StreamExecutionEnvironment env = StreamExecutionEnvironment.getExecutionEnvironment();

// Use .setParallelism(2) to tell Flink the parallelism to use
DataStream<MyClass> ds = env.fromSource(source, WatermarkStrategy.noWatermarks(), "AMPS Source Example").setParallelism(2);
info

If the amount of splits is greater than the set parallelism, then some clients may receive multiple splits. This may reduce performance as a single client is being used to read messages from multiple subscriptions to AMPS as opposed to multiple clients being used to read messages from their own individual subscription to AMPS.

Order

Messages from AMPS will always arrive in order from each split, but not necessarily in order when combined.

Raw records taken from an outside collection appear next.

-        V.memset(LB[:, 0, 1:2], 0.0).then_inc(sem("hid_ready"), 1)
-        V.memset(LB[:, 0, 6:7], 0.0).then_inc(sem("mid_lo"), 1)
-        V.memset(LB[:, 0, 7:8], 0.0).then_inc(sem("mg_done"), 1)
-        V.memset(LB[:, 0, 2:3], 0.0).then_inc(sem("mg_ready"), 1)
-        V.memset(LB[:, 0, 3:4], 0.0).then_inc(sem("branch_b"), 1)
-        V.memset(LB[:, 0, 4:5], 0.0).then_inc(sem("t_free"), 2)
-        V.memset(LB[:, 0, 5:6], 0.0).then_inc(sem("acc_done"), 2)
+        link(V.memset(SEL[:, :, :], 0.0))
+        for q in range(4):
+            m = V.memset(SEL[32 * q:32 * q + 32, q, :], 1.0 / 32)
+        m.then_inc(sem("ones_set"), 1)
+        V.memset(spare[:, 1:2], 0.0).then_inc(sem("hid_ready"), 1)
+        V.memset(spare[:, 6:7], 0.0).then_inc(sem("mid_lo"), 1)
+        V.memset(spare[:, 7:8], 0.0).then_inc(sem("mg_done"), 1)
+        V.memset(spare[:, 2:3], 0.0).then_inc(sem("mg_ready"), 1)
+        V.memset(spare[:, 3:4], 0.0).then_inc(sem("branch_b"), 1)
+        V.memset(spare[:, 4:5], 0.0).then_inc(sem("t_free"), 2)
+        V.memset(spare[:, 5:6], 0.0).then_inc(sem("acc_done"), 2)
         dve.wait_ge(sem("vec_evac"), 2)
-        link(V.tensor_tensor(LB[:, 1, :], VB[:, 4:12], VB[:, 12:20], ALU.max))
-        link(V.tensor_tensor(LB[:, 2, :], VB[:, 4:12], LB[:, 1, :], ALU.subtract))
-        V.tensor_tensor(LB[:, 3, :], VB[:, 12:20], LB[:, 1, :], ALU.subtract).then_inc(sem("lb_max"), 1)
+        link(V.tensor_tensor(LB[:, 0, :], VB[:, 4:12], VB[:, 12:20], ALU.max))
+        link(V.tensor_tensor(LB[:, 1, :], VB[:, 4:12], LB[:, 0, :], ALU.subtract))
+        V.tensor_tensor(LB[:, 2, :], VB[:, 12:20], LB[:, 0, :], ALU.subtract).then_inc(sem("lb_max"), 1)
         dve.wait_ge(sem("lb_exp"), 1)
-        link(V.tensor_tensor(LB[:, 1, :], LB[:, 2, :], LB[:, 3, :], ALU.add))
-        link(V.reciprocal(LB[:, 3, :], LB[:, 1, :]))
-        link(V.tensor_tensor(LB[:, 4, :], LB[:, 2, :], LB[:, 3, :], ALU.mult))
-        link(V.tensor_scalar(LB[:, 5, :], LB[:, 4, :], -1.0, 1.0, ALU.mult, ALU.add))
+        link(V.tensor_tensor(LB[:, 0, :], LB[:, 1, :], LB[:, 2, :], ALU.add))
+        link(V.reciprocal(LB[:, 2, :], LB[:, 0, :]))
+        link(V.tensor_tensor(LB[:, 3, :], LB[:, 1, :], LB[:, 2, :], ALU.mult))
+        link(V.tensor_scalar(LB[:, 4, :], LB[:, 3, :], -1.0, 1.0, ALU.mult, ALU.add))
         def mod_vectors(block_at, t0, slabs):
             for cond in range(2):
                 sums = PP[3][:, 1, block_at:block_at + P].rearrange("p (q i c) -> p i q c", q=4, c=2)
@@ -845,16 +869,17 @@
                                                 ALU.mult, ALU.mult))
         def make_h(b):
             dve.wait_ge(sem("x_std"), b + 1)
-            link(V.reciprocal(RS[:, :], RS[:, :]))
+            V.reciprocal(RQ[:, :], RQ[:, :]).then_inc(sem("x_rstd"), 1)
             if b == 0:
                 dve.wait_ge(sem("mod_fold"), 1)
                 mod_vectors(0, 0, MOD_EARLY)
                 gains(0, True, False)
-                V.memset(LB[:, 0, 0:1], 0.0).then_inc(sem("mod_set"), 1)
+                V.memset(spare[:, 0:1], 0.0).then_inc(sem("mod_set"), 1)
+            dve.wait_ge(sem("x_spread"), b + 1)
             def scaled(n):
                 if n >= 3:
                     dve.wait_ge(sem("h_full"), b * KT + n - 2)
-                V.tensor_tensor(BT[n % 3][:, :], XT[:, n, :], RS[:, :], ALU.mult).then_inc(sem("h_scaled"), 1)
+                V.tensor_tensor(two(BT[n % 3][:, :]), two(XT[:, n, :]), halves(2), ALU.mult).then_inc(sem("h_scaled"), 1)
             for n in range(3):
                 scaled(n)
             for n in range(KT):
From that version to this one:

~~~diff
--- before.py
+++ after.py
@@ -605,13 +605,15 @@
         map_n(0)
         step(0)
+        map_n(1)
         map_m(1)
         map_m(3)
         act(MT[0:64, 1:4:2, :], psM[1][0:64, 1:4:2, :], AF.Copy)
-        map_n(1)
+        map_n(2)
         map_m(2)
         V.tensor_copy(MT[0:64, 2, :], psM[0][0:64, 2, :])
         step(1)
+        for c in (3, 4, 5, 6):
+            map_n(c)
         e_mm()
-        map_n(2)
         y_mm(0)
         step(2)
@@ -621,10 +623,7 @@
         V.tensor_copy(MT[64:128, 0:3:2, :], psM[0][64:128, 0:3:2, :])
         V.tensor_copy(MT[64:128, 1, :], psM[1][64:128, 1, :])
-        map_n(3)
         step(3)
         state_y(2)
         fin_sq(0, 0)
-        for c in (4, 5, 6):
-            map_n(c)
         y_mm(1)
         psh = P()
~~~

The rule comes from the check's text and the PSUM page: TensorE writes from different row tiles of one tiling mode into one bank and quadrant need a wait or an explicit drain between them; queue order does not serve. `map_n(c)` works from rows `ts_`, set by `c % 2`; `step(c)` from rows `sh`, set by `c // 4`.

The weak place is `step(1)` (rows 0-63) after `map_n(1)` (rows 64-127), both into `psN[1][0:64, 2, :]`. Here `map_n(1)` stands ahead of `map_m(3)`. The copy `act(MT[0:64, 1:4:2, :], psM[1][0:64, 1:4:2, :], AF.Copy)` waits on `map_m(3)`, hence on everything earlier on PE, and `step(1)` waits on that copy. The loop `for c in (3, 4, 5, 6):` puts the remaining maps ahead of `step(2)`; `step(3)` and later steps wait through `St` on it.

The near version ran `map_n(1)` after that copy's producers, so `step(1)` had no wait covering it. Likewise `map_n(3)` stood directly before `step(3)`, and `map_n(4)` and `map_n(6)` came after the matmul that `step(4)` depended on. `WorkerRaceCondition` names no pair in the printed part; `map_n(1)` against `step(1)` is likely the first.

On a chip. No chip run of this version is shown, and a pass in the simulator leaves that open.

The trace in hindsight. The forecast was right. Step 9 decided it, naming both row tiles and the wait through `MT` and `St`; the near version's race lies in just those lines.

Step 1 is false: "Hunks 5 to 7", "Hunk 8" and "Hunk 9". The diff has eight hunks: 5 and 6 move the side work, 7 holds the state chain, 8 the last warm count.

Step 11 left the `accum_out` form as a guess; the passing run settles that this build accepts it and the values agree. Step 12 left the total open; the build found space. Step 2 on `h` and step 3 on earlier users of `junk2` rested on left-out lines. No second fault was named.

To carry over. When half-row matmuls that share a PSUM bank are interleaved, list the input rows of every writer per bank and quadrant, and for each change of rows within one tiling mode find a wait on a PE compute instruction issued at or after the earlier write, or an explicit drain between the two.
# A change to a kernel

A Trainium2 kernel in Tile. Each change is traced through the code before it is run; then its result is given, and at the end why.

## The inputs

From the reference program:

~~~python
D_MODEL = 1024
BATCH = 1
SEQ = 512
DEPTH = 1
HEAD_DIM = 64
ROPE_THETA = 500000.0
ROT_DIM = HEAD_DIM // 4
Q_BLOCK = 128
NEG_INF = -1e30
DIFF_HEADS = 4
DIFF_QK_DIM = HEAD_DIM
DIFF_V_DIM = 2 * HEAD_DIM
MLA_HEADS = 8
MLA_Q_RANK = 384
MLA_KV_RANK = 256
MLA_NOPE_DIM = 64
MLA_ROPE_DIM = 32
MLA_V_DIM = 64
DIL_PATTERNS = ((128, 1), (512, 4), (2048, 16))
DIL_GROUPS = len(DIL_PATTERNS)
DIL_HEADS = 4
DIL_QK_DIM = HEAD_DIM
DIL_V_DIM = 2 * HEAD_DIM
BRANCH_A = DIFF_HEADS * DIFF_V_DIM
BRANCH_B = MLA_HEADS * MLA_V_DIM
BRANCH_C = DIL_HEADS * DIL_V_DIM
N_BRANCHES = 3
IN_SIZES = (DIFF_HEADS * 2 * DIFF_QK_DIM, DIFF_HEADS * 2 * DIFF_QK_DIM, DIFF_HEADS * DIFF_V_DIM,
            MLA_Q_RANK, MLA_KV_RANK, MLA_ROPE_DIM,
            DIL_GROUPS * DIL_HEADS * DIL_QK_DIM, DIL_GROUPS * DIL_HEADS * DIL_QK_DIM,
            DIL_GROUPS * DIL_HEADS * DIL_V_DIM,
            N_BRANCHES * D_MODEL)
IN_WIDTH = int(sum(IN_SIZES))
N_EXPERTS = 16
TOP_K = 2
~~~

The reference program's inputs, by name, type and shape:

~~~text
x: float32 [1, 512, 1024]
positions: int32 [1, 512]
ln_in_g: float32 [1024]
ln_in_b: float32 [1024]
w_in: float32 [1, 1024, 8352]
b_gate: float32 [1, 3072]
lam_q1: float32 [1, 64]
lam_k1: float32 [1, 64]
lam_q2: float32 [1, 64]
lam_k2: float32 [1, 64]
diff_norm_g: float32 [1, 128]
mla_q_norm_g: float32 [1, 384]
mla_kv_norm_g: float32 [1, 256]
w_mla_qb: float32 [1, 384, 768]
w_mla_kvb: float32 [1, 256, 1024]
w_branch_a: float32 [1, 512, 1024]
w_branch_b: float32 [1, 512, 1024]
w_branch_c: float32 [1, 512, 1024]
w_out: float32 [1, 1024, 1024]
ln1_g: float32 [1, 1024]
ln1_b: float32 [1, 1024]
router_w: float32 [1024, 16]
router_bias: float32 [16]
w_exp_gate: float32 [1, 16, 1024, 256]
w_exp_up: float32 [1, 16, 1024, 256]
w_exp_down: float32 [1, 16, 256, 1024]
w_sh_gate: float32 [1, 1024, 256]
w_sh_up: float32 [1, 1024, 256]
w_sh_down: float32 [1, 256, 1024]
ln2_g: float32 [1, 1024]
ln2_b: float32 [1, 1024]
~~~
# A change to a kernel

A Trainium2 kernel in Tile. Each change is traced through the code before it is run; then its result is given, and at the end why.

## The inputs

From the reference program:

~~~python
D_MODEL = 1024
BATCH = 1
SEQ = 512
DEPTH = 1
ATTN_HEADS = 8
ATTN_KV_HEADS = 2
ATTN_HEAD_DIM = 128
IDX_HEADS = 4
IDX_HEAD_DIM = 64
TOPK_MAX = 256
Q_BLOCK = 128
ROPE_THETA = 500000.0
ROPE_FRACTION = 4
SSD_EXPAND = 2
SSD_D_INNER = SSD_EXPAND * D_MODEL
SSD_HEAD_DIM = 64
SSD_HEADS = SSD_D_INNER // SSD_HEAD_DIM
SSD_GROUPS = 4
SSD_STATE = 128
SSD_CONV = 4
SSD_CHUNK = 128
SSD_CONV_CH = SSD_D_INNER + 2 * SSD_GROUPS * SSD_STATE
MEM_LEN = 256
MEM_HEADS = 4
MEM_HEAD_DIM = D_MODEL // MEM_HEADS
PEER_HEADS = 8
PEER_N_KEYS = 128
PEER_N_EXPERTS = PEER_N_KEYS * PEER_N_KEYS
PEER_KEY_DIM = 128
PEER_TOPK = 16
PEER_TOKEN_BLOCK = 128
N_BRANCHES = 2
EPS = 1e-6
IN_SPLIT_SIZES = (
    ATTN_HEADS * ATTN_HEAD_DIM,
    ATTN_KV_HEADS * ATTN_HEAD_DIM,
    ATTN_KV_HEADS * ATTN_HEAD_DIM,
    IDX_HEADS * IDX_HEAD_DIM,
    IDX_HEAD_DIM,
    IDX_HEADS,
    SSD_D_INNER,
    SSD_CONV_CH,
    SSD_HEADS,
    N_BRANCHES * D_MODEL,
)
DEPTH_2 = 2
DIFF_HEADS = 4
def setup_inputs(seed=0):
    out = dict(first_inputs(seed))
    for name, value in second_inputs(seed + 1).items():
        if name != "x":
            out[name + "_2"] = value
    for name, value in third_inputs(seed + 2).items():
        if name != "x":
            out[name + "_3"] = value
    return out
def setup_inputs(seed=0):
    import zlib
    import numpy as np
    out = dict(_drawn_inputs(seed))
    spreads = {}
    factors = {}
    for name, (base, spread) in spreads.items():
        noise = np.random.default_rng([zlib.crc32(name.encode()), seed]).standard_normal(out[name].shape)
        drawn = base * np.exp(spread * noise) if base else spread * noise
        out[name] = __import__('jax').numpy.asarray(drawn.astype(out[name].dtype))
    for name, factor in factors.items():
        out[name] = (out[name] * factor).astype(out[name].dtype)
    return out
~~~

For example, if the ids 1, 2, 3, and 4 are stored in AMPS in that specific order, the above AMPS Source may emit any of the following orders:

  • 1, 2, 3, 4
  • 1, 3, 2, 4
  • 2, 1, 3, 4

Basically, 1 will always occur before 3, and 2 will always occur before 4 since that is how the topics are sharded along the id field. This is because the split "/id MOD 2 = 0" processes the messages 1 and 3 (in order), and the split "/id MOD 2 = 1" processes the messages 2 and 4 (in order). The messages will be in order within the split, but there are no order guarantees across splits.